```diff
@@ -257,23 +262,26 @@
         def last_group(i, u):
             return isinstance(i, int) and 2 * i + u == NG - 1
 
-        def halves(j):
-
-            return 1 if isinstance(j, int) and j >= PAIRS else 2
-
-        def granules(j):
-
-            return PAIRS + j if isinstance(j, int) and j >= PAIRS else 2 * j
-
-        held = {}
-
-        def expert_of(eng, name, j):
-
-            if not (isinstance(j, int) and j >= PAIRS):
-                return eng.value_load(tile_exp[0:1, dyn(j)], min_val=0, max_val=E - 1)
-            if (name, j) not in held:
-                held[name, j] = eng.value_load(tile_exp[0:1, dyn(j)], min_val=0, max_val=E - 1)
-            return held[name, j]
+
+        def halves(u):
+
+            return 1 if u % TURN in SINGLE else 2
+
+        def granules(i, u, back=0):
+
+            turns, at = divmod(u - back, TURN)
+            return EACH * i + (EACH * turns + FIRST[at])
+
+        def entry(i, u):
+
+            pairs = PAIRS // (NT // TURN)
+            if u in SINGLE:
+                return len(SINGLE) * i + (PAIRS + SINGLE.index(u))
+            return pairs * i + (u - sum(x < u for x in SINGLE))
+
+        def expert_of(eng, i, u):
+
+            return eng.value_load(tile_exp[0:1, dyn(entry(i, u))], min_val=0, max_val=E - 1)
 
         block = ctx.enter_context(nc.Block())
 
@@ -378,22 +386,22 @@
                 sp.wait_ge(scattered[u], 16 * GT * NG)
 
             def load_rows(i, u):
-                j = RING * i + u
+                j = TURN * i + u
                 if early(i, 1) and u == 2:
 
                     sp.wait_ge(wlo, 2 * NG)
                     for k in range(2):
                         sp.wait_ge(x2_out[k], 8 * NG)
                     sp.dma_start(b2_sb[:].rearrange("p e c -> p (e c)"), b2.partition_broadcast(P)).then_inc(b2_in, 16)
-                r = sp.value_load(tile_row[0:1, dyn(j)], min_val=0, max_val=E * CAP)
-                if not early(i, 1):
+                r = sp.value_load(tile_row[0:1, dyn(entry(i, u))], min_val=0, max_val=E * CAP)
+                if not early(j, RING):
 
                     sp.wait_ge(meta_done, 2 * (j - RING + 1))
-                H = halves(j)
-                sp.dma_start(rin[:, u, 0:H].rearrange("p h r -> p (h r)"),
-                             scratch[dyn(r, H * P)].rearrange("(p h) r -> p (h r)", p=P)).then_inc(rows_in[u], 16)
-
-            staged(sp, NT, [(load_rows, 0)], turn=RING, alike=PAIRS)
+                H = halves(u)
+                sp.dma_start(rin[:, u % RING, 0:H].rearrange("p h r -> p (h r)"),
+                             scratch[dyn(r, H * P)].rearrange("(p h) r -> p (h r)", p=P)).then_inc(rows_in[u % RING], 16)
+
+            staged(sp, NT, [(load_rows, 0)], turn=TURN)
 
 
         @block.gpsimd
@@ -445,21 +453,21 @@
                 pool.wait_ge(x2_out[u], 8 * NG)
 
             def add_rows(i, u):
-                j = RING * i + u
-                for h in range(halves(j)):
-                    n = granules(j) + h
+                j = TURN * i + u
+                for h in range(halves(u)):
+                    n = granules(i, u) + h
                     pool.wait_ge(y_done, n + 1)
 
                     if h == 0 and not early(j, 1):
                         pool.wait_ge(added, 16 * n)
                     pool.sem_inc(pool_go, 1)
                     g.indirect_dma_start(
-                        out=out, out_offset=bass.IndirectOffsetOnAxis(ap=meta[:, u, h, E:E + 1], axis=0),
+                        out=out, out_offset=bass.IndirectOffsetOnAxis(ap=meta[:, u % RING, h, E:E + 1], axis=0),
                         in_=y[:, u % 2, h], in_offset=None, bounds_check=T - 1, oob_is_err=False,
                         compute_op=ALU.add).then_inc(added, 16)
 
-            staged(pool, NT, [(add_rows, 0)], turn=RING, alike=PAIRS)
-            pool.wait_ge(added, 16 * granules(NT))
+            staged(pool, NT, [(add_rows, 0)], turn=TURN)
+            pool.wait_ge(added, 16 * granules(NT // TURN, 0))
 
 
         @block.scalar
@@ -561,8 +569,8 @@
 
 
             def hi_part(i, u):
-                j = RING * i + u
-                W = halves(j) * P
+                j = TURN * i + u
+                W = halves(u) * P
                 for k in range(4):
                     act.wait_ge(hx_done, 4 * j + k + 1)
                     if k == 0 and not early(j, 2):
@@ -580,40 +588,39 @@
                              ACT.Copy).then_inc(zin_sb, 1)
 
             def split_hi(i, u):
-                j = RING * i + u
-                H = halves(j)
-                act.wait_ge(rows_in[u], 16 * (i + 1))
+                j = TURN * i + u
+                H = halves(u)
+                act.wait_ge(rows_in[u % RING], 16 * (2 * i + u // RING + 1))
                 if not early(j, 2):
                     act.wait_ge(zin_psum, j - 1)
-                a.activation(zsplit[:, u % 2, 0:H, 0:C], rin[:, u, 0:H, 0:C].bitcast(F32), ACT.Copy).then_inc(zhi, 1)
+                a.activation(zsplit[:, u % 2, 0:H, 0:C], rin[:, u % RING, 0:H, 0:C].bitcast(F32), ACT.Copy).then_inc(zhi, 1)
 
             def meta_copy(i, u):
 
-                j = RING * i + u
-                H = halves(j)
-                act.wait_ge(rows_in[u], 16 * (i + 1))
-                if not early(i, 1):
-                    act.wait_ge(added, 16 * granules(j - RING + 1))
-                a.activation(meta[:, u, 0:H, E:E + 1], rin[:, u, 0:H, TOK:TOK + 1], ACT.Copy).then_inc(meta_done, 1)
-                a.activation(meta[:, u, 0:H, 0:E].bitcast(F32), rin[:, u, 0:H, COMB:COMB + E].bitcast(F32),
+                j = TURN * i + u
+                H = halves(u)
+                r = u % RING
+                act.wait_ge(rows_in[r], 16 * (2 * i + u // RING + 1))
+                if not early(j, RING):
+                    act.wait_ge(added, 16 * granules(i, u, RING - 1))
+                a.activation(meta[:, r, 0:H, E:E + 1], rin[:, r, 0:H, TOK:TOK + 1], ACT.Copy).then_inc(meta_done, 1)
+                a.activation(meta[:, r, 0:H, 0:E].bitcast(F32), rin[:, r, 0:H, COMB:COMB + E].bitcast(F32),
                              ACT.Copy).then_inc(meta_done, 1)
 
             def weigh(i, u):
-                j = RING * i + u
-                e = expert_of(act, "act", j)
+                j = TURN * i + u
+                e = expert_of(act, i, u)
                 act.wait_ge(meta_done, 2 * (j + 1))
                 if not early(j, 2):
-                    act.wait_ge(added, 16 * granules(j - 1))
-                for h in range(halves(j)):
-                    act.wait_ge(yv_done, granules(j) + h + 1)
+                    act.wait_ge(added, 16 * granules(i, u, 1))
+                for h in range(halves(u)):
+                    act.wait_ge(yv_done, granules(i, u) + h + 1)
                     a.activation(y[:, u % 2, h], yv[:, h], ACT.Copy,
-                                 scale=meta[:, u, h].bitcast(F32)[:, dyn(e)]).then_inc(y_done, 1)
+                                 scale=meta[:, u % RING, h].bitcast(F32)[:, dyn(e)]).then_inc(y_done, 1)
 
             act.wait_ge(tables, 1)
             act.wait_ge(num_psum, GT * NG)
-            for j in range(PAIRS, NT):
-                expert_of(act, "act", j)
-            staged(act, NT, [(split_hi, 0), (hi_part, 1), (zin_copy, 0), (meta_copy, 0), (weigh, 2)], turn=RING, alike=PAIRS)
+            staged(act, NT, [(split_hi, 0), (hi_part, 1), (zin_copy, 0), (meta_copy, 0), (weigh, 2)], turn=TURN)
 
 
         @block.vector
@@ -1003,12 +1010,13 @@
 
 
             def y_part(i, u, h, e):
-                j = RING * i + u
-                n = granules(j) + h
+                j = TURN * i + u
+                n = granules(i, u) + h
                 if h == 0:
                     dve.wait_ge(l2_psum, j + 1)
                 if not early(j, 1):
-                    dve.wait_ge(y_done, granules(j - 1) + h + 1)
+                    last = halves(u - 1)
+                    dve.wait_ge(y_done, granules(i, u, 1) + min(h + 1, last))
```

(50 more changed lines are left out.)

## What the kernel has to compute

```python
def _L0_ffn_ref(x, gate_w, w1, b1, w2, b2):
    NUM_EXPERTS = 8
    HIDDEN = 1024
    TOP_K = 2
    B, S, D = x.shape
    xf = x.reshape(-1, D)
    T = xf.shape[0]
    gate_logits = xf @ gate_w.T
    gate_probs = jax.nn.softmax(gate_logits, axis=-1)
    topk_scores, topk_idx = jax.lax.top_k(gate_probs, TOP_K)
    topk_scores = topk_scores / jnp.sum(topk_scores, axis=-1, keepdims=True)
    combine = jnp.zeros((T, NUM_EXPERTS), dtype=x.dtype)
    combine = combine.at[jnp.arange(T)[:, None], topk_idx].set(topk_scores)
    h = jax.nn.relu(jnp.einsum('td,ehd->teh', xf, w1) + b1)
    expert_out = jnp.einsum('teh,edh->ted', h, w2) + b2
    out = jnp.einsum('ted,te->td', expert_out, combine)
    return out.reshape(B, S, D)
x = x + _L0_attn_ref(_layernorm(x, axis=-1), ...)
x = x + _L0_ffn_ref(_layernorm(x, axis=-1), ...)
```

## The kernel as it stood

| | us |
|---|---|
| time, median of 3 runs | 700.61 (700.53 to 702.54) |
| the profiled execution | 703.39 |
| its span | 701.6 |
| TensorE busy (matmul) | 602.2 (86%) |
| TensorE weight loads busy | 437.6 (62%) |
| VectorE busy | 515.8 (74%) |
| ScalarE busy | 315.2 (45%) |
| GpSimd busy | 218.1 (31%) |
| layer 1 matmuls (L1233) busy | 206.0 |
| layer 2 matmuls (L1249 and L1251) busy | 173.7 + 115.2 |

==*==

What is required -
This exercise requires the lines of the entries containing the string "alike".

Solution for this problem -
-            staged(sp, NT, [(load_rows, 0)], turn=RING, alike=PAIRS)
-            staged(pool, NT, [(add_rows, 0)], turn=RING, alike=PAIRS)
-            staged(act, NT, [(split_hi, 0), (hi_part, 1), (zin_copy, 0), (meta_copy, 0), (weigh, 2)], turn=RING, alike=PAIRS)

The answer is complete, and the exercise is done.